Searching for Homes With Price Cuts
"If it's not on sale, I'm not buying it." We've been hearing that from people shopping for everything from ball gowns to canned tuna, and evidently it's the motto of a lot of home-seekers as well. Today Trulia is launching a new search filter on its site to allow shoppers to look for only those homes that have had a price reduction. Folks at Trulia say 25 percent of the listings in the District have had at least one price reduction, by an average amount of $81,318.
In this climate, you have to wonder if sellers will (or ought to) build in a price reduction right at the start of the listing, dropping the price after a week or two so these filters catch them.

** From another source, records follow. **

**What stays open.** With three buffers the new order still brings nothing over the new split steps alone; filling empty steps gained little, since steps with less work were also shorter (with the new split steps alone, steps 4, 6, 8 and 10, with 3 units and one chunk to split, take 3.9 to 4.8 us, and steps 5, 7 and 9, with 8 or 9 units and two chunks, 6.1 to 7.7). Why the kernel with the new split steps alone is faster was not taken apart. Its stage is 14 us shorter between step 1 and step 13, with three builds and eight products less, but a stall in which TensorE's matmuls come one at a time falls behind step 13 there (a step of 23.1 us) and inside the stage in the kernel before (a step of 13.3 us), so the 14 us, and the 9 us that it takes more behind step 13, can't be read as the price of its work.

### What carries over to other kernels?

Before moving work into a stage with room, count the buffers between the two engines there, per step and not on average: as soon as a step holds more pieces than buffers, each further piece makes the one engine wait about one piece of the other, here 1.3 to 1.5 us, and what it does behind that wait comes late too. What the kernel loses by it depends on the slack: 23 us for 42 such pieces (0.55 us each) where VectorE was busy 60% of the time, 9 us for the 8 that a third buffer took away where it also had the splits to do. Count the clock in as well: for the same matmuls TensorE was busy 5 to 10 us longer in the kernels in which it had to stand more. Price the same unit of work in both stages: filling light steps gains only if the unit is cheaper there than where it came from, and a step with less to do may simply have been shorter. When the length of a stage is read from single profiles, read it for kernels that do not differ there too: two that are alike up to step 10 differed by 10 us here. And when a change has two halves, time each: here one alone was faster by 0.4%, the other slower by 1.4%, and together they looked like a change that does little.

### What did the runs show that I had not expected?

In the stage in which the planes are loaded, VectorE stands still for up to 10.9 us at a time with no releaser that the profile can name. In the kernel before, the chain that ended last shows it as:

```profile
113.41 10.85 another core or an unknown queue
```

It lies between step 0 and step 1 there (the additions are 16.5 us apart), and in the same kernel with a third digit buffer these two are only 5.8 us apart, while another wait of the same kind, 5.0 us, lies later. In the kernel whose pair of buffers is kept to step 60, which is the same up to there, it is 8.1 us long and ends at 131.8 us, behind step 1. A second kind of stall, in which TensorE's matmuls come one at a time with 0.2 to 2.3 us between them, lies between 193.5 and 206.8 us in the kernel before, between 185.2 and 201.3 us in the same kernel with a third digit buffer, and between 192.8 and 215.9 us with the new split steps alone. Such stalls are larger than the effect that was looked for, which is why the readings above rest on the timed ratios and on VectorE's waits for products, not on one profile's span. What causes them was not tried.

Sales volume is picking up in the Washington area, and not just because sellers have lowered the price, said Glenn Kelman, chief exec of the Redfin online brokerage. "Buyers have settled down, too," he said. "There was a lot more gamesmanship and uncertainty three months ago than now."
You can find more on Trulia, Redfin and other Web real estate services in a story about the new breed of data-loving home buyers, which I just turned in for Saturday's newspaper.
So, what's your advice? Should sellers list their home a tad higher, so they can splash around news of their price reduction after just a week or two? Are buyers getting too focused on the "price reduced" selling point? Is real estate becoming like rug shops, with their perpetual sales and "store-closing prices?"